-------- Data under study

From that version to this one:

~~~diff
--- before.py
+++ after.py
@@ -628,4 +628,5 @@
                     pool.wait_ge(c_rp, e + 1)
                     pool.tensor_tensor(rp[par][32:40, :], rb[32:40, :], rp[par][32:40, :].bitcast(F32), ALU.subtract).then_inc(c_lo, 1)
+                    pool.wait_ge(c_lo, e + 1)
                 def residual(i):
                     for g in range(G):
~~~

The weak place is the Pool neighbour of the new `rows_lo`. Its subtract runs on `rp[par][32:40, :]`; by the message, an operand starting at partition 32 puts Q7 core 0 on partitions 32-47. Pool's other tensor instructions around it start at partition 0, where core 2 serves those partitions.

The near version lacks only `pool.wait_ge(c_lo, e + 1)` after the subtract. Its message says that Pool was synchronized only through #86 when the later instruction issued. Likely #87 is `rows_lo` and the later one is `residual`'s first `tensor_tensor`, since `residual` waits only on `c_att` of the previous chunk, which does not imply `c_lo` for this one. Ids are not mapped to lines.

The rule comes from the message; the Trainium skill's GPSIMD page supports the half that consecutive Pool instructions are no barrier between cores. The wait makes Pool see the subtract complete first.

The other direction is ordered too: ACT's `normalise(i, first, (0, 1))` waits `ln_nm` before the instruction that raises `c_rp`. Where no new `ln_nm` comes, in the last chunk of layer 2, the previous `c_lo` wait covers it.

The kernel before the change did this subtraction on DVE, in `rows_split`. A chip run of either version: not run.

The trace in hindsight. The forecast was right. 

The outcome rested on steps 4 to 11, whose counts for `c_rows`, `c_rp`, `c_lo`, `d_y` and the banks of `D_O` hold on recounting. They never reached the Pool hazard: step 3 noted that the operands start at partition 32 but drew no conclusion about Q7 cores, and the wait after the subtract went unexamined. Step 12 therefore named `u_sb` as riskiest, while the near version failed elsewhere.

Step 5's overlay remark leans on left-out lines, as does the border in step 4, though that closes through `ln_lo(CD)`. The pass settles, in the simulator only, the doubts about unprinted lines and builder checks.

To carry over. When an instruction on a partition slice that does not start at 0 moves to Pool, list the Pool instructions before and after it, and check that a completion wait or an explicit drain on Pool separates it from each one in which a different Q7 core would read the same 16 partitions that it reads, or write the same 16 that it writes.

----------------

The data above must be repeated in its entirety, exactly as given.

From that version to this one:

~~~diff
--- before.py
+++ after.py
@@ -628,4 +628,5 @@
                     pool.wait_ge(c_rp, e + 1)
                     pool.tensor_tensor(rp[par][32:40, :], rb[32:40, :], rp[par][32:40, :].bitcast(F32), ALU.subtract).then_inc(c_lo, 1)
+                    pool.wait_ge(c_lo, e + 1)
                 def residual(i):
                     for g in range(G):
~~~

The weak place is the Pool neighbour of the new `rows_lo`. Its subtract runs on `rp[par][32:40, :]`; by the message, an operand starting at partition 32 puts Q7 core 0 on partitions 32-47. Pool's other tensor instructions around it start at partition 0, where core 2 serves those partitions.

The near version lacks only `pool.wait_ge(c_lo, e + 1)` after the subtract. Its message says that Pool was synchronized only through #86 when the later instruction issued. Likely #87 is `rows_lo` and the later one is `residual`'s first `tensor_tensor`, since `residual` waits only on `c_att` of the previous chunk, which does not imply `c_lo` for this one. Ids are not mapped to lines.

The rule comes from the message; the Trainium skill's GPSIMD page supports the half that consecutive Pool instructions are no barrier between cores. The wait makes Pool see the subtract complete first.

The other direction is ordered too: ACT's `normalise(i, first, (0, 1))` waits `ln_nm` before the instruction that raises `c_rp`. Where no new `ln_nm` comes, in the last chunk of layer 2, the previous `c_lo` wait covers it.

The kernel before the change did this subtraction on DVE, in `rows_split`. A chip run of either version: not run.

The trace in hindsight. The forecast was right. 

The outcome rested on steps 4 to 11, whose counts for `c_rows`, `c_rp`, `c_lo`, `d_y` and the banks of `D_O` hold on recounting. They never reached the Pool hazard: step 3 noted that the operands start at partition 32 but drew no conclusion about Q7 cores, and the wait after the subtract went unexamined. Step 12 therefore named `u_sb` as riskiest, while the near version failed elsewhere.

Step 5's overlay remark leans on left-out lines, as does the border in step 4, though that closes through `ln_lo(CD)`. The pass settles, in the simulator only, the doubts about unprinted lines and builder checks.

To carry over. When an instruction on a partition slice that does not start at 0 moves to Pool, list the Pool instructions before and after it, and check that a completion wait or an explicit drain on Pool separates it from each one in which a different Q7 core would read the same 16 partitions that it reads, or write the same 16 that it writes.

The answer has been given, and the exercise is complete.